Behavior Modifications for People With Obesity

Reviewed by: HU Medical Review Board | Last reviewed: June 2023

Weight loss can be a challenging journey, especially for those living with obesity. There is no 1-size-fits-all approach. But by adopting certain behavior changes and creating healthy habits, steady and sustainable weight loss is possible.1

Create healthy habits

Weight gain does not happen overnight, and the same goes for weight loss. It all starts with adopting healthy habits that you can keep up over the long term. Start slow. You do not have to adopt all of these habits at once. Pick 1 or 2 habits or changes, and slowly integrate them into your life. Then, build from there.1

There are many ways to change your behavior that can have a positive impact on your weight and overall health. They include:1

  • Intuitive eating
  • Preparing your own meals
  • Choosing healthy foods and snacks
  • Adopting mindful eating practices
  • Getting regular physical activity
  • Staying hydrated

Embrace intuitive eating

Intuitive eating focuses on listening to your body's hunger and fullness cues. Rather than following strict diets or counting calories, intuitive eating encourages a healthy relationship with food. It promotes self-awareness and mindfulness.2

When you listen to what your body needs, it allows you to:2

  • Make intentional food choices
  • Have better control over portion sizes
  • Eat when you feel hungry and stop when you feel full

Intuitive eating also means enjoying the act of eating. One way to do this is to eat slowly. Savoring and enjoying each bite of food helps to prevent overeating. And it allows your stomach time to send signals to your brain when you are full. This signaling process which can take up to 20 minutes.2

Prepare your own meals

Restaurants and takeout meals are notorious for high-calorie ingredients, ultra-processed foods, and large portion sizes. Preparing your meals at home gives you control over the ingredients you use and your portion sizes.1

Meal prepping also saves time and money.

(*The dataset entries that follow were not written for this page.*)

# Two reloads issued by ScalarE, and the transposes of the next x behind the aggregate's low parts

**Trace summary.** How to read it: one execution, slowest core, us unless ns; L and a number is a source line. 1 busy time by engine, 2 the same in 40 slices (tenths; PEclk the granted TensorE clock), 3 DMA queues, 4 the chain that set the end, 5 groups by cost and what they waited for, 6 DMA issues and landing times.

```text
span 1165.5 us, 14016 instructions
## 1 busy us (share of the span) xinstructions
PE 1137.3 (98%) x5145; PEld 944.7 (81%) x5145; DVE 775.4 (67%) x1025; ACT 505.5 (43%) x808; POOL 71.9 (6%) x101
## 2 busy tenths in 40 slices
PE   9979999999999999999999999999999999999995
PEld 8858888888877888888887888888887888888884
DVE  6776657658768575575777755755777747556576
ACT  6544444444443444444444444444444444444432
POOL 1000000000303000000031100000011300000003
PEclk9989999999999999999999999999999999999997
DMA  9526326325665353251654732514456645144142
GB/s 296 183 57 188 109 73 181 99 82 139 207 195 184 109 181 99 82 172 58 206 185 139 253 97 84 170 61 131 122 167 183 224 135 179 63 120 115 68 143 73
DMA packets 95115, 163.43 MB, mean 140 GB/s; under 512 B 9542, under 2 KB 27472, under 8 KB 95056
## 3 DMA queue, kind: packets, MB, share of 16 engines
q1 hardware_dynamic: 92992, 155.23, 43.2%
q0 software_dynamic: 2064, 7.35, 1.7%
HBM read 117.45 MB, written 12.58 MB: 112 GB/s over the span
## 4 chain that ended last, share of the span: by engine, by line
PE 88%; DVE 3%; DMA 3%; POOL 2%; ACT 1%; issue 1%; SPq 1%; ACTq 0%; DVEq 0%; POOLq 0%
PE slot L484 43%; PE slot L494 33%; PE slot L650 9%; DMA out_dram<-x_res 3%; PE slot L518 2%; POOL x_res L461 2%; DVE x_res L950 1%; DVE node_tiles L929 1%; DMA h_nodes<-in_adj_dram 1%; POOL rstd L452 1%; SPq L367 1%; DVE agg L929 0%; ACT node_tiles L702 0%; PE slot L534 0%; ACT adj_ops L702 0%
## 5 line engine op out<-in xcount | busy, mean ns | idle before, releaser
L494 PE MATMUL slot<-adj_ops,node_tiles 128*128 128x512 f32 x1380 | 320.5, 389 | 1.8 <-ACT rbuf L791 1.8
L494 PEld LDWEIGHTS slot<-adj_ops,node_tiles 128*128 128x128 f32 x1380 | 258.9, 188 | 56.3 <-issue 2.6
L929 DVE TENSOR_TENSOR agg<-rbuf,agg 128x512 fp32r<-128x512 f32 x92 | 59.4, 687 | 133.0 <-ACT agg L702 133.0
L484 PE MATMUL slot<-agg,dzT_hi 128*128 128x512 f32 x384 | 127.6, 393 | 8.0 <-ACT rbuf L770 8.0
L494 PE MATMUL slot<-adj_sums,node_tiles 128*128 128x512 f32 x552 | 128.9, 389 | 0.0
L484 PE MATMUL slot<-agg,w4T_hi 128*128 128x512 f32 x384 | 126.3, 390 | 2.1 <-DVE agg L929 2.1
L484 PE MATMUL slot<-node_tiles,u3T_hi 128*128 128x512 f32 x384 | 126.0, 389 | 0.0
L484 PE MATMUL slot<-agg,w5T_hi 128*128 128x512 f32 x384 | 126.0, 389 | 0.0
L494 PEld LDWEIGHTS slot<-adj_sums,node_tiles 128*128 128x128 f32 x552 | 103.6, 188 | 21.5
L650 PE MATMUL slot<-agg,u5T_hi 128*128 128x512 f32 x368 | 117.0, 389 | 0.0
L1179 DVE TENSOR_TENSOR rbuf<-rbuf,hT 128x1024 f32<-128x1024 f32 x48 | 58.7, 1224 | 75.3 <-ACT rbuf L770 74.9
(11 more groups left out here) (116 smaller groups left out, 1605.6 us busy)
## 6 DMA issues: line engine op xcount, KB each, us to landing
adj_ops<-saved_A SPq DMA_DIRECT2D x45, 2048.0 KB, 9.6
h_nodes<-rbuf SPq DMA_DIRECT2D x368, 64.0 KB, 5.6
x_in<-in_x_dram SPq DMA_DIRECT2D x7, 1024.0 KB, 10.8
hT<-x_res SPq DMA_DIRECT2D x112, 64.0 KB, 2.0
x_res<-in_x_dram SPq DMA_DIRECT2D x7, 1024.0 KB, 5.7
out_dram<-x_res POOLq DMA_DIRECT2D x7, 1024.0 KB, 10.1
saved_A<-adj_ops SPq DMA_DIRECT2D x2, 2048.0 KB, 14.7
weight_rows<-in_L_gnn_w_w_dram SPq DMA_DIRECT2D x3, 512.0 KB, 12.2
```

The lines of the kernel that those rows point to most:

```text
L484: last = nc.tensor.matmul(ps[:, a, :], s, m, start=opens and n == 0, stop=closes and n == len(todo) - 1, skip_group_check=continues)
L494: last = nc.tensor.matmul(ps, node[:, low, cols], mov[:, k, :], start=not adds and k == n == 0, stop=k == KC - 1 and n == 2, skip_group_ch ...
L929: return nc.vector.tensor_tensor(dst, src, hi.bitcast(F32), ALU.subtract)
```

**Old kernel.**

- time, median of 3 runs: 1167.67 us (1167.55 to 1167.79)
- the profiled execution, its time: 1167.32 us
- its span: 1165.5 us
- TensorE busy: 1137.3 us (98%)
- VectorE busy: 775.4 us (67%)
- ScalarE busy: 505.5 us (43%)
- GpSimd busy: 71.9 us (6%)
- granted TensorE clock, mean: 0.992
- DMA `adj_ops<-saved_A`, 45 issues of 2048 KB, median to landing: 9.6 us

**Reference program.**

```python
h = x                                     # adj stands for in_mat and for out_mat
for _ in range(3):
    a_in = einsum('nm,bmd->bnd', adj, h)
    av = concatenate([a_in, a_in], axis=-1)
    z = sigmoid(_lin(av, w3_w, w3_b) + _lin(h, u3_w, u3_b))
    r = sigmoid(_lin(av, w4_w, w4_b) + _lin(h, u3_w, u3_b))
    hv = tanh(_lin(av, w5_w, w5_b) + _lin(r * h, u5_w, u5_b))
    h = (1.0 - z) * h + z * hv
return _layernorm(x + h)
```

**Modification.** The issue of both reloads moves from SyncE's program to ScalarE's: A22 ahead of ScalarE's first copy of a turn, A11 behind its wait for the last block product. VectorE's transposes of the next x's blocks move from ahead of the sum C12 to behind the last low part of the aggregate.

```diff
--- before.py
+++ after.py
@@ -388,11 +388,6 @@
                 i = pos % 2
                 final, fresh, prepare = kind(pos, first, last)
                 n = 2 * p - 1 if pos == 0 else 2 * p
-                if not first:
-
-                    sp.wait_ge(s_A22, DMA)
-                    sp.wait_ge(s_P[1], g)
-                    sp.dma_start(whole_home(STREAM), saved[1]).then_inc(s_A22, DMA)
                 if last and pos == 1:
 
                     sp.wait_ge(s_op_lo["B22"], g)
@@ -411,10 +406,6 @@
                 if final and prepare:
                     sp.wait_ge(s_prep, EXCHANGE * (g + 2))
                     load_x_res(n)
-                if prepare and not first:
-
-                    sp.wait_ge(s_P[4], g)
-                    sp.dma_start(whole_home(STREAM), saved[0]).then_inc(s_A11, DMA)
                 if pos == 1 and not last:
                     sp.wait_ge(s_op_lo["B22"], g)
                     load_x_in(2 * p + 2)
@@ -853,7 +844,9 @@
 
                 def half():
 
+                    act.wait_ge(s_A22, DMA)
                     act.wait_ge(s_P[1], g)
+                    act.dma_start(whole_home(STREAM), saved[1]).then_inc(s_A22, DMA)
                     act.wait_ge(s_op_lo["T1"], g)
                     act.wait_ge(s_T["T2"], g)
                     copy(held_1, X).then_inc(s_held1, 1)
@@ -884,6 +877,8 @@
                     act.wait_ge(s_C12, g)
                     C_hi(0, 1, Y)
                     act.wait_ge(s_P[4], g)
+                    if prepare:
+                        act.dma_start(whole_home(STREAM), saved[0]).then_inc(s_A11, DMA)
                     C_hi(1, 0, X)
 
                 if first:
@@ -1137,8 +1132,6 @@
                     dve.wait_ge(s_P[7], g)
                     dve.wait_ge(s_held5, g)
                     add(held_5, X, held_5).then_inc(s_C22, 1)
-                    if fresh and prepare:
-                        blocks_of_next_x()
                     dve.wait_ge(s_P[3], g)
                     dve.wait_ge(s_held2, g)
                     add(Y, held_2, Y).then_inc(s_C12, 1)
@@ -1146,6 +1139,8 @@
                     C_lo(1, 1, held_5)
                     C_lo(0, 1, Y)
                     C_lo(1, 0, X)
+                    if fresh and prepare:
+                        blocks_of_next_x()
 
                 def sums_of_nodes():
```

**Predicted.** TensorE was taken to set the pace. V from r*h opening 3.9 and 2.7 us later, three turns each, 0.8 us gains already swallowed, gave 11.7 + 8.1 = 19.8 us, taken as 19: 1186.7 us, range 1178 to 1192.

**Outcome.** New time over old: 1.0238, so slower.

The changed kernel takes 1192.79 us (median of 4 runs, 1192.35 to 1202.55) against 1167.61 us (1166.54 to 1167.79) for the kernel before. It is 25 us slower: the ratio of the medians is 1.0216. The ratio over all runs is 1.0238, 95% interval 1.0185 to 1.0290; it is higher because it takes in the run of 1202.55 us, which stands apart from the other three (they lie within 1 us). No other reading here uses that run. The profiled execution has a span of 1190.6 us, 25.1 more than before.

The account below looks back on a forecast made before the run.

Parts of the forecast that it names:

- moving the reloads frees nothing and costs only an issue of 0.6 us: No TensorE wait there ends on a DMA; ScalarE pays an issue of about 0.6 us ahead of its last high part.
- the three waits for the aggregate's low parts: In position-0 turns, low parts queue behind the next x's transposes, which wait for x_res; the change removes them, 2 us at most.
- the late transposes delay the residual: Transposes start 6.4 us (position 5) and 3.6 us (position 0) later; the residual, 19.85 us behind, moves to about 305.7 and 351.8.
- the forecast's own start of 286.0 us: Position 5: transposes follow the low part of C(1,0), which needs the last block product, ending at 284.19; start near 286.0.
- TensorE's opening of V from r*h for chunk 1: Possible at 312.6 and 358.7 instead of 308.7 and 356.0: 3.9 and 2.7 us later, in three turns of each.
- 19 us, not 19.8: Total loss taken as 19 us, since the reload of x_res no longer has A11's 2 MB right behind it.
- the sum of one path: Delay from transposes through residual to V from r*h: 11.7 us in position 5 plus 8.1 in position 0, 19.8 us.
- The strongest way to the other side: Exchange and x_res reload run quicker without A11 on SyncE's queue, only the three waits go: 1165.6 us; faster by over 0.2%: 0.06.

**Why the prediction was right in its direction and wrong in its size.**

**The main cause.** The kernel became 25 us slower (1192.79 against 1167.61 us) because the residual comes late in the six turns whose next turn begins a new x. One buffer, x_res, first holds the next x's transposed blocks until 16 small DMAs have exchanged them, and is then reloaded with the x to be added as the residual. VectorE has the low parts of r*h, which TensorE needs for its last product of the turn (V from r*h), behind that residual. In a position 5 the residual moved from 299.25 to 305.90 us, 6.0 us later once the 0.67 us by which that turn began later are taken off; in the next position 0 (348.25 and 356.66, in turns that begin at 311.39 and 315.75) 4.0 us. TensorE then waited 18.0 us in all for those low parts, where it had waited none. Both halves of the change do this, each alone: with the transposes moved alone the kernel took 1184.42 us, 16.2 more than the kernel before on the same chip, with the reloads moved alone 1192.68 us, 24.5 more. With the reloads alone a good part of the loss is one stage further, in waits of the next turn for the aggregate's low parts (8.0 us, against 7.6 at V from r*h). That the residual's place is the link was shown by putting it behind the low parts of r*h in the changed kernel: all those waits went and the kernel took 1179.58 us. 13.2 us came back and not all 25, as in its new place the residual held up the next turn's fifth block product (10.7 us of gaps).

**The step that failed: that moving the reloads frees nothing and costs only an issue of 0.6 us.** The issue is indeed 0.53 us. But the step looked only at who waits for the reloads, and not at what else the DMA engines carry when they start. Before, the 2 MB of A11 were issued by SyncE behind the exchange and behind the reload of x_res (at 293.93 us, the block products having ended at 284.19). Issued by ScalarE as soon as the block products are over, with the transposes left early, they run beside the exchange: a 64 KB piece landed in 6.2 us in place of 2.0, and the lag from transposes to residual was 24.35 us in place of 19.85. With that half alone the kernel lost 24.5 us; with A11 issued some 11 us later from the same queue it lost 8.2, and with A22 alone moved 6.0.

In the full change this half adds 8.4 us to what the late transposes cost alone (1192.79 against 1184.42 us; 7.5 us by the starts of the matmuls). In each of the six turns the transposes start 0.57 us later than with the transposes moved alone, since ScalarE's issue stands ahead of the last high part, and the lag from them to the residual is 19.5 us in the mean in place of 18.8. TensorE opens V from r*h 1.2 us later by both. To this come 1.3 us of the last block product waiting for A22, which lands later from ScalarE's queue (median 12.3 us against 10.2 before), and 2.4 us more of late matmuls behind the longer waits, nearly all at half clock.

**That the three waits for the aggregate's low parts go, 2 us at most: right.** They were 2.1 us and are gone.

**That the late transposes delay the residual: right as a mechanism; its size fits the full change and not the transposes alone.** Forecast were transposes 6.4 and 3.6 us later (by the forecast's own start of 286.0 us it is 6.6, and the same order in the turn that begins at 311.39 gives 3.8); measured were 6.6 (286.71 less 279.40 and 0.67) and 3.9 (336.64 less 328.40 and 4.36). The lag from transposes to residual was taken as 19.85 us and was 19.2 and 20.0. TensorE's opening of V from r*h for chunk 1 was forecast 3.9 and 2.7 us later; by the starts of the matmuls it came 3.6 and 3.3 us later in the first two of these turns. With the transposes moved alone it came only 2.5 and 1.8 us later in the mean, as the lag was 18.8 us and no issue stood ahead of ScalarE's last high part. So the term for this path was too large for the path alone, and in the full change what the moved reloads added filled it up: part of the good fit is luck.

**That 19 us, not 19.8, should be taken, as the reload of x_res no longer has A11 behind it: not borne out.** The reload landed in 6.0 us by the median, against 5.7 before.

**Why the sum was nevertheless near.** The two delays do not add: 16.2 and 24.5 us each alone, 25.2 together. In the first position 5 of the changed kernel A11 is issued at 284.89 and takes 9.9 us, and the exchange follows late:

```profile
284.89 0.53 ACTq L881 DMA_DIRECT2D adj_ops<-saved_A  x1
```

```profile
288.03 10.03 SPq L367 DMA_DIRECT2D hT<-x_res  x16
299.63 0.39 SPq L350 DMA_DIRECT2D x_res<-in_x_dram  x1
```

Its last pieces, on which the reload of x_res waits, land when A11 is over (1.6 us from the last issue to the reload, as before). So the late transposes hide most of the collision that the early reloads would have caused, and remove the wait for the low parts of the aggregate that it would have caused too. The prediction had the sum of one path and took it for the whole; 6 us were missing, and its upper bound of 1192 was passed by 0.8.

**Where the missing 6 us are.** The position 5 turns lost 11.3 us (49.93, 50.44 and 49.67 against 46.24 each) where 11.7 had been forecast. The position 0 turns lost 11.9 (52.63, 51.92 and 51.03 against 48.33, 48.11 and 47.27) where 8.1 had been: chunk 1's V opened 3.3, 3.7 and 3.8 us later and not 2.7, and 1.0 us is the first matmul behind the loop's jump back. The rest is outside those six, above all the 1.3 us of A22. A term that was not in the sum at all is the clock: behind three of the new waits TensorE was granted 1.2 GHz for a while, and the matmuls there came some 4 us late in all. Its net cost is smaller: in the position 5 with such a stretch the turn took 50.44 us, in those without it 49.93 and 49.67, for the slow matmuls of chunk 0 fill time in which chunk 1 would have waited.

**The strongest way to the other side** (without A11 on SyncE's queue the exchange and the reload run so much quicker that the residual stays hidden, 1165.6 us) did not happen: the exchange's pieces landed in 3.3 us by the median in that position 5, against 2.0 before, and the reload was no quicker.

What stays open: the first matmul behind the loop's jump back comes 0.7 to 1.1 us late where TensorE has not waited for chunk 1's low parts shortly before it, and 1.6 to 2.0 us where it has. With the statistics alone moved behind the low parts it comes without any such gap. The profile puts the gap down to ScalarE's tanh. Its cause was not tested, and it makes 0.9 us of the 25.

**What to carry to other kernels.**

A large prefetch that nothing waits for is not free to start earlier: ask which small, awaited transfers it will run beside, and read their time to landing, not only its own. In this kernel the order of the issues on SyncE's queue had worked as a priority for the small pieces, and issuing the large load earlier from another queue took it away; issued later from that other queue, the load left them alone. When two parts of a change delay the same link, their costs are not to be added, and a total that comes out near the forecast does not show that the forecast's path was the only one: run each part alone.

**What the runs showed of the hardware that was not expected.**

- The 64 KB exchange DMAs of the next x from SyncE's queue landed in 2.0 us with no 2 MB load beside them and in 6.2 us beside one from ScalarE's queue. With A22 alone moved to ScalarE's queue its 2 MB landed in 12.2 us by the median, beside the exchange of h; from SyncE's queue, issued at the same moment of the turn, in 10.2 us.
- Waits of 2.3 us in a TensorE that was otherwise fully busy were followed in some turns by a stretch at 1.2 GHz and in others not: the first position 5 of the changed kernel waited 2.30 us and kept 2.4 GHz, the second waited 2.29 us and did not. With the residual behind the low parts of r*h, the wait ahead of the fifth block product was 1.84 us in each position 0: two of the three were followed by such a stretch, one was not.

When meal prepping, plan your meals ahead of time. Create a shopping list with nutritious ingredients, and set aside time to cook them.1

If possible, cook larger batches of food so that you have plenty of leftovers to eat throughout the week. If you are cooking from a recipe, double it. You can freeze the extra. Having healthy meals available helps you avoid impulsive food choices and rely less on convenience foods.1

Choose healthier foods and snacks

What you eat is very important to how well you can manage your weight. If you are aiming to lose weight, opt for healthier food alternatives.1

Swap processed or packaged foods with whole foods like fruits, vegetables, whole grains, nuts, seeds, and lean proteins. These whole foods are rich in essential nutrients, fiber, and protein, helping you feel satisfied and energized. Replace sugary beverages with water, herbal tea, or seltzer.1

At the grocery store, stick to your list. Focus on the outside perimeter of the store. This is where fresh produce, lean meats, and dairy products are typically located. Building a well-balanced plate with a variety of colorful foods will nourish your body with the nutrients it needs.1

Avoid eating at your desk or in your car

Mindless eating, particularly while multitasking or on the go, can lead to overeating and poor food choices. Choose specific areas of your home for having meals and snacks, such as a dining table or kitchen counter.1

Take the time to sit down, focus on your meal, and enjoy it without distractions. Avoid watching TV or scrolling on your phone. Engage your senses by appreciating the flavors, textures, and aromas of the food. Listen to your body when it tells you it is full. Eating mindfully can prevent overeating and help you build a healthier relationship with food.1,2

Incorporate movement throughout the day

Regular physical activity is another vital part of weight loss. Physical activity burns calories, builds muscle, and boosts metabolism. If you are able, try to find ways to incorporate more movement into your day. Here are some ideas:1

  • Take the stairs instead of the elevator.
  • Go for a walk during lunch breaks.
  • Try active hobbies such as gardening or dancing.
  • Get up from your desk to stretch every half hour.
  • Do periodic leg lifts, squats, and lunges.
  • Lift some dumbbells while at your desk.
  • Take a walk while talking on the phone.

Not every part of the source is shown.